=== Exercise details ===
Look through the records and copy each line that has "LDWEIGHTS" in it.

=== Task material ===
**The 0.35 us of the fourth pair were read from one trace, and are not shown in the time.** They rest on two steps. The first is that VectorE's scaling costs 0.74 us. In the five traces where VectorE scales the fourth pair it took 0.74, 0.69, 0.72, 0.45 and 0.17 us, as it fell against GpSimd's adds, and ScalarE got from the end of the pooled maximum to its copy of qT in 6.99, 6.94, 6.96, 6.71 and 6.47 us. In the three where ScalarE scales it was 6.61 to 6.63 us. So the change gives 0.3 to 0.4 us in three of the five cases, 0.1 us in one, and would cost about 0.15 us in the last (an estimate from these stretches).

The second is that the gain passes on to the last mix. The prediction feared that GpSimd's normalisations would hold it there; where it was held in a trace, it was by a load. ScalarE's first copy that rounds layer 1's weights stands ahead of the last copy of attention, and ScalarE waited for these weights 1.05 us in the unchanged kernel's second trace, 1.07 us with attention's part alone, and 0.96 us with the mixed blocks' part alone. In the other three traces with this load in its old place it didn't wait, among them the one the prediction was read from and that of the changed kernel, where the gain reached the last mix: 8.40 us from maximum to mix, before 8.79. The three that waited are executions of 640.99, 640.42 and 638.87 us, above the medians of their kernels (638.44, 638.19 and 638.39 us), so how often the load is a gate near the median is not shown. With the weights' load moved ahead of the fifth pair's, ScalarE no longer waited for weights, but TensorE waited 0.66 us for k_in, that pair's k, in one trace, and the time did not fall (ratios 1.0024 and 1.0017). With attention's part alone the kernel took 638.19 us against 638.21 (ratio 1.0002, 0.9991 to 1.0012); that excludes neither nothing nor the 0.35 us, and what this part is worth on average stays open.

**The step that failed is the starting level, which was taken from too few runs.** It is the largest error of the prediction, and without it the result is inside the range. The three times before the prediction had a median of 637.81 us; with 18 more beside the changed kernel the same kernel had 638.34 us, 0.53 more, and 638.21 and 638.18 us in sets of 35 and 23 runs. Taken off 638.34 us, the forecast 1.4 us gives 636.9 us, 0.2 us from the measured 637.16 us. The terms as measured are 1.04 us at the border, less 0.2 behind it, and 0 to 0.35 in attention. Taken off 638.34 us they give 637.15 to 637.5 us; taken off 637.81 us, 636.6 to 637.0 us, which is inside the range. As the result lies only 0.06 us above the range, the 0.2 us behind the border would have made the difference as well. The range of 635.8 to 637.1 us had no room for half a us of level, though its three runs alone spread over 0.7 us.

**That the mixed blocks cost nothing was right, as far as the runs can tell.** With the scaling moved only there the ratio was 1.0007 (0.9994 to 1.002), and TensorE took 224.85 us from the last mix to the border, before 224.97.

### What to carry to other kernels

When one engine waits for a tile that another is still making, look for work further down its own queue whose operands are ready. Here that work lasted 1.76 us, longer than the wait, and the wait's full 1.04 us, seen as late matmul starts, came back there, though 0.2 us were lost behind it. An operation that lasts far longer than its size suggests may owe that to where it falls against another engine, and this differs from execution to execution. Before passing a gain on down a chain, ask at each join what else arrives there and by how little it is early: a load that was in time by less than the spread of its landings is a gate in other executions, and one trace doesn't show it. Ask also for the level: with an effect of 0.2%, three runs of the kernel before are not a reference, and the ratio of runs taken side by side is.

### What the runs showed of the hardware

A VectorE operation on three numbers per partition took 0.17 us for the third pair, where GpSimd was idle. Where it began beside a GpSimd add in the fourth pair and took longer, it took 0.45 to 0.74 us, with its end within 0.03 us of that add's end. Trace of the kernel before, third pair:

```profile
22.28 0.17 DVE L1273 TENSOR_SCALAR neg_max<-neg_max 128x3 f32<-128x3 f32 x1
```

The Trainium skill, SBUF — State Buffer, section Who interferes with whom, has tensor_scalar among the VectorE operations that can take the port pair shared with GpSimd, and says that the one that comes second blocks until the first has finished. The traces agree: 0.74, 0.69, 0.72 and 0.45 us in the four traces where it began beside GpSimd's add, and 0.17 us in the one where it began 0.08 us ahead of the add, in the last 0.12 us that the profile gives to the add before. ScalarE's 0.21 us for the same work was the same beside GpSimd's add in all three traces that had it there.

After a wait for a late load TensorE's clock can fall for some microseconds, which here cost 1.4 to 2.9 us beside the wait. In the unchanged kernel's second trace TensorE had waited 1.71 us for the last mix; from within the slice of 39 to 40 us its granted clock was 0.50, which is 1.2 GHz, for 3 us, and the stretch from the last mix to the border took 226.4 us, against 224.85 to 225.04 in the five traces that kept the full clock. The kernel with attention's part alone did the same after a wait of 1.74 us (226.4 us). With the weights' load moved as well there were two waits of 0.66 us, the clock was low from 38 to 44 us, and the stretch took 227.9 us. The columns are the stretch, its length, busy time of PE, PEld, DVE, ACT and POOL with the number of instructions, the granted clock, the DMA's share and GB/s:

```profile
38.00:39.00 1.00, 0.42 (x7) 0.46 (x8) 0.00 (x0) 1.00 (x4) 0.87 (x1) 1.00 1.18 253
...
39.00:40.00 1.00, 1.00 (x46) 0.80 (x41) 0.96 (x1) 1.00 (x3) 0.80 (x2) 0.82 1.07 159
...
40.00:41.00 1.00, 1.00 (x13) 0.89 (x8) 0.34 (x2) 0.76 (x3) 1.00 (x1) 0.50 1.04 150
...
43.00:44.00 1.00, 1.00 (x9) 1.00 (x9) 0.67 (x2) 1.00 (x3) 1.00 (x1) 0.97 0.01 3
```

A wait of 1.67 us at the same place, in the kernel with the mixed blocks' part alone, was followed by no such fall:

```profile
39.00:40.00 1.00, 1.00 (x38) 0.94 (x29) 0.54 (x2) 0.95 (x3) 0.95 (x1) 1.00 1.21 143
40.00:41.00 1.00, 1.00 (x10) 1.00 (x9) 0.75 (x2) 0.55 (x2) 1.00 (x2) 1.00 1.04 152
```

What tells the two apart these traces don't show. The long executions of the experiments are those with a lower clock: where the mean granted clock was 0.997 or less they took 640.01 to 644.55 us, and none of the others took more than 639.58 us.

--

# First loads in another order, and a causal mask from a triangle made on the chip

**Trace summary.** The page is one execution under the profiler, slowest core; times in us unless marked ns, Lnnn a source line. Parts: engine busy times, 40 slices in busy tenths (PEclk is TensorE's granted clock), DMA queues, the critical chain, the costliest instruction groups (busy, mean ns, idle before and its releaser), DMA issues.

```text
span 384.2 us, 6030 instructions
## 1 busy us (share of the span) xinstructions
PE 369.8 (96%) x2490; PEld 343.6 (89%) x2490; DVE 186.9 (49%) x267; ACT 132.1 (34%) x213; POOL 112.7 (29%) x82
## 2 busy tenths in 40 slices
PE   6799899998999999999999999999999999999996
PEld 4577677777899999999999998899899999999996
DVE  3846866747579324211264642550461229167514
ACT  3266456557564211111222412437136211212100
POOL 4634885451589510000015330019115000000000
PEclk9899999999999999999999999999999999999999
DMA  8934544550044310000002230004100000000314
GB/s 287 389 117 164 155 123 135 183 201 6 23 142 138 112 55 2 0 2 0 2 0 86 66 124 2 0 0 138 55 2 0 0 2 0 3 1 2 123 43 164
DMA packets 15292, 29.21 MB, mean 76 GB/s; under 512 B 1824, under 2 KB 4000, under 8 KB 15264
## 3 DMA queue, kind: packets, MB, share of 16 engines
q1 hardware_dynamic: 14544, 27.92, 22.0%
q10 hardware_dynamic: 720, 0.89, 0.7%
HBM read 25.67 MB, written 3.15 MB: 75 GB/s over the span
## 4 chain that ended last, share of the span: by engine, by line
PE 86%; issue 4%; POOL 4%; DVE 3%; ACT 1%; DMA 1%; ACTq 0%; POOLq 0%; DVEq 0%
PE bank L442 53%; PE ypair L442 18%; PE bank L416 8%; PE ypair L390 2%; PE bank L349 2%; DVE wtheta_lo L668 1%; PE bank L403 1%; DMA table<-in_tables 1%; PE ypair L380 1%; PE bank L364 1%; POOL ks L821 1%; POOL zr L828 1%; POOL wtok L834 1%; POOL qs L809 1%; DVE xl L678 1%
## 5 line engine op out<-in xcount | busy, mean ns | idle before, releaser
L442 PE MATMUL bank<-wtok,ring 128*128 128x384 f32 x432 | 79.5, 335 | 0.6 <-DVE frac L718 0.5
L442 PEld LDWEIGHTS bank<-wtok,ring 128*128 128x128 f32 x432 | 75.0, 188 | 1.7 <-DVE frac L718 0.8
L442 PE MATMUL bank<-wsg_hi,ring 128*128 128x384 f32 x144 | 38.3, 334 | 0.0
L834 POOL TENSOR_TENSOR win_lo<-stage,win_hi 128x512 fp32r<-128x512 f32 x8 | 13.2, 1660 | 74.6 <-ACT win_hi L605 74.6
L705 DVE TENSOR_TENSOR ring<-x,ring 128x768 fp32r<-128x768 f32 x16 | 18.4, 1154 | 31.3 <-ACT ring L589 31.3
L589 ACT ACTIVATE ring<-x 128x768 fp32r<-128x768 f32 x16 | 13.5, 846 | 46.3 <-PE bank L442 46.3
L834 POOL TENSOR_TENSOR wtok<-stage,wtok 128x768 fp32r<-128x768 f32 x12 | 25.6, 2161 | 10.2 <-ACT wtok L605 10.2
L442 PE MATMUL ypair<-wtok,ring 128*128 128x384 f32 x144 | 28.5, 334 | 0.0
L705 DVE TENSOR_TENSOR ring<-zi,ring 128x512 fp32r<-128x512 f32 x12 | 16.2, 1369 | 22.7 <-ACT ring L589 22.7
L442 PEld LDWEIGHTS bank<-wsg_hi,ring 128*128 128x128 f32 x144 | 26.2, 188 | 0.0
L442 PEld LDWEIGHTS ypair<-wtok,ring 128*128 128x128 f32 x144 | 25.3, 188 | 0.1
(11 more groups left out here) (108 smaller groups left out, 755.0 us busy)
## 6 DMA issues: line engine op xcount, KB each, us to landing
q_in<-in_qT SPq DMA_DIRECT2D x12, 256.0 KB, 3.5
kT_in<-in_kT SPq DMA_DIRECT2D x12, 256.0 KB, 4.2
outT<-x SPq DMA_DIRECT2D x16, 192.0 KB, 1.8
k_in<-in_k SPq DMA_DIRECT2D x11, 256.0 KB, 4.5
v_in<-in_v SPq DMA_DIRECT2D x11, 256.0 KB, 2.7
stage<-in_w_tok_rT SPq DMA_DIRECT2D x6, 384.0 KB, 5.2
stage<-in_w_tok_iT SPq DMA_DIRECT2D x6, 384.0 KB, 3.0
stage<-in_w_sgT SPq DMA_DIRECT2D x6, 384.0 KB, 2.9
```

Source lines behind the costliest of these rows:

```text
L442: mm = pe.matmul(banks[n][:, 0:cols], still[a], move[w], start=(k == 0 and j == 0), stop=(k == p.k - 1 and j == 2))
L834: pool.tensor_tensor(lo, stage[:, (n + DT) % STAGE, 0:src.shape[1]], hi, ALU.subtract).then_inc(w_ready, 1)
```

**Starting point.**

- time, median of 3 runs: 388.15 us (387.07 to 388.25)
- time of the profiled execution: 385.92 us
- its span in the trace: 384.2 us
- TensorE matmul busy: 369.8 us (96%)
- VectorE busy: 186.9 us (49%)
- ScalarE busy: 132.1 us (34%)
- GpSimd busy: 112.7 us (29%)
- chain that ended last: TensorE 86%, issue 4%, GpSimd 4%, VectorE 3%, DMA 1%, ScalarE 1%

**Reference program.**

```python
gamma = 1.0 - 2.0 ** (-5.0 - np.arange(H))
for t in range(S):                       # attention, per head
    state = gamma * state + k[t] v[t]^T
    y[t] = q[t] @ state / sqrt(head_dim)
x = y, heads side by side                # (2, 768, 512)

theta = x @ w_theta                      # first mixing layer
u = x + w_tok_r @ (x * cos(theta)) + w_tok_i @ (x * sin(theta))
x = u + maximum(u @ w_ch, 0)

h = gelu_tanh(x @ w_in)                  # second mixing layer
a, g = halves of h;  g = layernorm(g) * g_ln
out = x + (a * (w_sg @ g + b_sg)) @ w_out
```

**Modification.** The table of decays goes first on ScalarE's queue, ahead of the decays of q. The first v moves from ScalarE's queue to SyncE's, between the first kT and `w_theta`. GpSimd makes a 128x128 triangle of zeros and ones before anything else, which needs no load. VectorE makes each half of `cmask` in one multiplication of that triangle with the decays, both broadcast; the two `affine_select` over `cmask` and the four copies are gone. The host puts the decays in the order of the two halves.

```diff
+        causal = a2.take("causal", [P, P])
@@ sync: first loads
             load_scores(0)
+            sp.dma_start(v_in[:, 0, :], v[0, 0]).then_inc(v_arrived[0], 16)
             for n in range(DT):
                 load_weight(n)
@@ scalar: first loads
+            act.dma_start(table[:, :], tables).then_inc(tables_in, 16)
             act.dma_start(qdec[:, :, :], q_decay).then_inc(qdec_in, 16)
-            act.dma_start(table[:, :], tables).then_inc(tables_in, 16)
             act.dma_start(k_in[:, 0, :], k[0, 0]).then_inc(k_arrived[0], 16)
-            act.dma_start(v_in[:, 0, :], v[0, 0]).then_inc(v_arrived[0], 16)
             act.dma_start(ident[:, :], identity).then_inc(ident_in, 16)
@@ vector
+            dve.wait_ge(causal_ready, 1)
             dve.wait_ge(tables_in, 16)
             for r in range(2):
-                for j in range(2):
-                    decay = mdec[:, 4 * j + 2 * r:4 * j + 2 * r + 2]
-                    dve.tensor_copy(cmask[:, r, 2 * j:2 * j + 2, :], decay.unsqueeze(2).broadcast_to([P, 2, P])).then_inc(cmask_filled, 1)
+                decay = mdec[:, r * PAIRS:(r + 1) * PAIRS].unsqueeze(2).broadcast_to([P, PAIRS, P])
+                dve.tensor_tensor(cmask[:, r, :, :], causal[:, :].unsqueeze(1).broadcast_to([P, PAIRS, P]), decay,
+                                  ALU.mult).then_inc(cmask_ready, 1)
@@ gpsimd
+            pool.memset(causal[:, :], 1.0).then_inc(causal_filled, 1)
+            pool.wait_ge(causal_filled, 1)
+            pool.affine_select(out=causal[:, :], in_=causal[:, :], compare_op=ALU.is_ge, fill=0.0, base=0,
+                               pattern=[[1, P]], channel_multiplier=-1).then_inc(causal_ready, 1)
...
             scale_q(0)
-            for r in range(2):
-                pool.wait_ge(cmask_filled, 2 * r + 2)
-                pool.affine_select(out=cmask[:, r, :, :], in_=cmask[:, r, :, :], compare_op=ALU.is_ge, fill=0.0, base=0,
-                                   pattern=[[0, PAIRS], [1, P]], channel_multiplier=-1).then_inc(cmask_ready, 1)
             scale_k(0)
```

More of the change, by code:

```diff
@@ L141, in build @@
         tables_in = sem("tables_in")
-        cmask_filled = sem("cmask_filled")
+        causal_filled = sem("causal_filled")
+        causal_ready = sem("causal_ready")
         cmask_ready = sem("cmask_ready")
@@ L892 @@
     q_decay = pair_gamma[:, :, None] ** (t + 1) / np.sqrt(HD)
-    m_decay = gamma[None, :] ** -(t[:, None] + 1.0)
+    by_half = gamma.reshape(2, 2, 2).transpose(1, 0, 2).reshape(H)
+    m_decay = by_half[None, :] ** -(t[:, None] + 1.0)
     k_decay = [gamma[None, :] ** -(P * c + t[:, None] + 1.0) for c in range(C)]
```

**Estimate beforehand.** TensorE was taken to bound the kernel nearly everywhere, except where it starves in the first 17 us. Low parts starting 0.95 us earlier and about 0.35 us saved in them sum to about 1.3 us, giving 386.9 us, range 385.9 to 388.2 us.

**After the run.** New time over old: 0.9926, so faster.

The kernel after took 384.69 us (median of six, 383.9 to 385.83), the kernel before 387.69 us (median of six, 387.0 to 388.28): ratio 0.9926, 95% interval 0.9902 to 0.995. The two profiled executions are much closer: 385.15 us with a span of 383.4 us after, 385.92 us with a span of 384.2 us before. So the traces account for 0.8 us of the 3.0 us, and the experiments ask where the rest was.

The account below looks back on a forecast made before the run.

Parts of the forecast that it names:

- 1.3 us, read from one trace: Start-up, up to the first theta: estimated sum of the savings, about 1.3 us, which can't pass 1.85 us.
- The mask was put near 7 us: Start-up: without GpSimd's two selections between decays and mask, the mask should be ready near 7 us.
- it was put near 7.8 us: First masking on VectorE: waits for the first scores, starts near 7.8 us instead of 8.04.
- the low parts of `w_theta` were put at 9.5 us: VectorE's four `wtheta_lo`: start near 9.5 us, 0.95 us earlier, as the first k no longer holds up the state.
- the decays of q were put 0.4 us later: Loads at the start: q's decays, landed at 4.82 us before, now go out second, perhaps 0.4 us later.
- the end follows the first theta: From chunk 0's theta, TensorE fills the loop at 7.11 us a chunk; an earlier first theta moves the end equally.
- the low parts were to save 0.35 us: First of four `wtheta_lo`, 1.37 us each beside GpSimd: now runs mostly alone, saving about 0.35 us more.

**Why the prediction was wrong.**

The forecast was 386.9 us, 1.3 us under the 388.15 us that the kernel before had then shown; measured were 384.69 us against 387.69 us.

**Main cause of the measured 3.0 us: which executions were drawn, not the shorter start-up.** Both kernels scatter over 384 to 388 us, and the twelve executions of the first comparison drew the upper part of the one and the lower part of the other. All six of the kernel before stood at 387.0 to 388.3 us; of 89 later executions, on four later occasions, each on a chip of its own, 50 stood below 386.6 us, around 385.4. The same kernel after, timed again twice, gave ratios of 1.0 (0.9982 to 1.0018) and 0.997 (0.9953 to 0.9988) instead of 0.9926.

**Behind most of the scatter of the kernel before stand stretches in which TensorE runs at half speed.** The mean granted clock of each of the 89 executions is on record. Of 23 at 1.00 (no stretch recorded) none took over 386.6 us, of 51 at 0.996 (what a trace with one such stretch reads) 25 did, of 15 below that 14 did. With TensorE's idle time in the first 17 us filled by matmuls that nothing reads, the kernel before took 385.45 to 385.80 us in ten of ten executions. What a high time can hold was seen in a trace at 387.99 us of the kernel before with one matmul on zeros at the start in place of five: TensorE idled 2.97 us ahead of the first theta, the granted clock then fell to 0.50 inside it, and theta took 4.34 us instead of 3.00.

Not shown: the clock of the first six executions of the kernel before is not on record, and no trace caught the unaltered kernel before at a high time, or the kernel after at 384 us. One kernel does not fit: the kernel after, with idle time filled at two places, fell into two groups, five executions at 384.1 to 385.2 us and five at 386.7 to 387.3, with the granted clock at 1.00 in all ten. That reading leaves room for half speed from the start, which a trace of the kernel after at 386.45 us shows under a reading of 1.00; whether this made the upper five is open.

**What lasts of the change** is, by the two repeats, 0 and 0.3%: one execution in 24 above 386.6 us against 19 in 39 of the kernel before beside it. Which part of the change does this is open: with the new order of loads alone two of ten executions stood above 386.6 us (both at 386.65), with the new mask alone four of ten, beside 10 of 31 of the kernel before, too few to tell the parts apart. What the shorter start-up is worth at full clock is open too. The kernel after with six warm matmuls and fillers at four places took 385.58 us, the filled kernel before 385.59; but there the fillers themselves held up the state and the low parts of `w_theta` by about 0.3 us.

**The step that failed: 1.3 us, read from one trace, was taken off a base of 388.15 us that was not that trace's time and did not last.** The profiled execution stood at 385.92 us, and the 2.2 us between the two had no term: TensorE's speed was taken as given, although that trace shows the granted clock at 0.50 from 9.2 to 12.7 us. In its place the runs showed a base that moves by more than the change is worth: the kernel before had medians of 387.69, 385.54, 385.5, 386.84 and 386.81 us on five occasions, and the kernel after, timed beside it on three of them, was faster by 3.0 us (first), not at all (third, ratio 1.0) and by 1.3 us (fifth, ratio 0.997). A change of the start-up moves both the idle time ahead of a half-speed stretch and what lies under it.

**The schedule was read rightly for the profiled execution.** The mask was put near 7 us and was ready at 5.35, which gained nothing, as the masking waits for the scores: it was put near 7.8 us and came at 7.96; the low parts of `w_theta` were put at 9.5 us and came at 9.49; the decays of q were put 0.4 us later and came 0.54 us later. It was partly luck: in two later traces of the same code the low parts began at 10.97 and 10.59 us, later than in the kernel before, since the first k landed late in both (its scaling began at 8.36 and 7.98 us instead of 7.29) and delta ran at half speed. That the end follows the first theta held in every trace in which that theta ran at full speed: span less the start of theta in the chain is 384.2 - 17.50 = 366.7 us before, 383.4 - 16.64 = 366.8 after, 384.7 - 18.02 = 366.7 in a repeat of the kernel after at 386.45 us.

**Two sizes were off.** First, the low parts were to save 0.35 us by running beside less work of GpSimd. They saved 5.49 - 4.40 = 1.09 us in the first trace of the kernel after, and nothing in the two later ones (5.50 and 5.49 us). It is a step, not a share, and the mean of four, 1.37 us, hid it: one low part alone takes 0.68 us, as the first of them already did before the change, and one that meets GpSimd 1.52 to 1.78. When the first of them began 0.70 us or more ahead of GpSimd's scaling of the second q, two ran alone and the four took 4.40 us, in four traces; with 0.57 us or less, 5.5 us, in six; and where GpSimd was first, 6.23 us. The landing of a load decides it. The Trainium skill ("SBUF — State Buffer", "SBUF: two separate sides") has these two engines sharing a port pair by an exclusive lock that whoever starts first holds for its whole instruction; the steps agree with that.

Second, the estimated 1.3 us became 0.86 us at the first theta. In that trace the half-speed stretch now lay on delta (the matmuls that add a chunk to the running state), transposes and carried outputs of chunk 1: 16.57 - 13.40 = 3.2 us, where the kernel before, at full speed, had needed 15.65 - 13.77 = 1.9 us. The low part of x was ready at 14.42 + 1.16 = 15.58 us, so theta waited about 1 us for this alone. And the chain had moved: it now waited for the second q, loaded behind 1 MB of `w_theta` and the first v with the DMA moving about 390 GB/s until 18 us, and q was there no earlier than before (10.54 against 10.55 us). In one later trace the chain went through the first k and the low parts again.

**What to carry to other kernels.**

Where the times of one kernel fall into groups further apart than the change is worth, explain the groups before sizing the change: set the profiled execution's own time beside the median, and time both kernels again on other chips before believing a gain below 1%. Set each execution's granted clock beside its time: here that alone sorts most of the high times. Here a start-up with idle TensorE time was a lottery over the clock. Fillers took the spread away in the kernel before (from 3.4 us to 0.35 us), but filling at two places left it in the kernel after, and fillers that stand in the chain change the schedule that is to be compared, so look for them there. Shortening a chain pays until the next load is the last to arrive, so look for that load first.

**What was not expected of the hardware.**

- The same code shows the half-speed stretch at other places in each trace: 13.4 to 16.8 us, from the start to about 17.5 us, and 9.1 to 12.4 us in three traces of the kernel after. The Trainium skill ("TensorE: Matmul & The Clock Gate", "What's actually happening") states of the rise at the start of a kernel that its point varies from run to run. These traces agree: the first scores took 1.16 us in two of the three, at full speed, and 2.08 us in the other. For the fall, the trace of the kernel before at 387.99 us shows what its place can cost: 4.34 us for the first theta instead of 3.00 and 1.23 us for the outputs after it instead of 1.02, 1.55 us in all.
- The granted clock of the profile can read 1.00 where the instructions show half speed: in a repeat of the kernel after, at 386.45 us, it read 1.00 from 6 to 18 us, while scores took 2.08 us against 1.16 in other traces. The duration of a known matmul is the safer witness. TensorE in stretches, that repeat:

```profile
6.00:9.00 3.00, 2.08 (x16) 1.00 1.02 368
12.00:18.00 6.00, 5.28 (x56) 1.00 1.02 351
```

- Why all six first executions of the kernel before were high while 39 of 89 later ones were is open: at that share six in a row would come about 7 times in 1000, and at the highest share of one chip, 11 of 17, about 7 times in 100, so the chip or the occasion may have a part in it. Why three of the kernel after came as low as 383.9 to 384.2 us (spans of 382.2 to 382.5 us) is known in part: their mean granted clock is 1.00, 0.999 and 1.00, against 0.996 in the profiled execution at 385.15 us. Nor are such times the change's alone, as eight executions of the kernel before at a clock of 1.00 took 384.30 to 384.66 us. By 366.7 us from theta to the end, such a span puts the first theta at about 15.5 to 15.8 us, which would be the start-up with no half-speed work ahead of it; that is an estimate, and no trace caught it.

=== Exercise response ===
L442 PEld LDWEIGHTS bank<-wtok,ring 128*128 128x128 f32 x432 | 75.0, 188 | 1.7 <-DVE frac L718 0.8
L442 PEld LDWEIGHTS bank<-wsg_hi,ring 128*128 128x128 f32 x144 | 26.2, 188 | 0.0
L442 PEld LDWEIGHTS ypair<-wtok,ring 128*128 128x128 f32 x144 | 25.3, 188 | 0.1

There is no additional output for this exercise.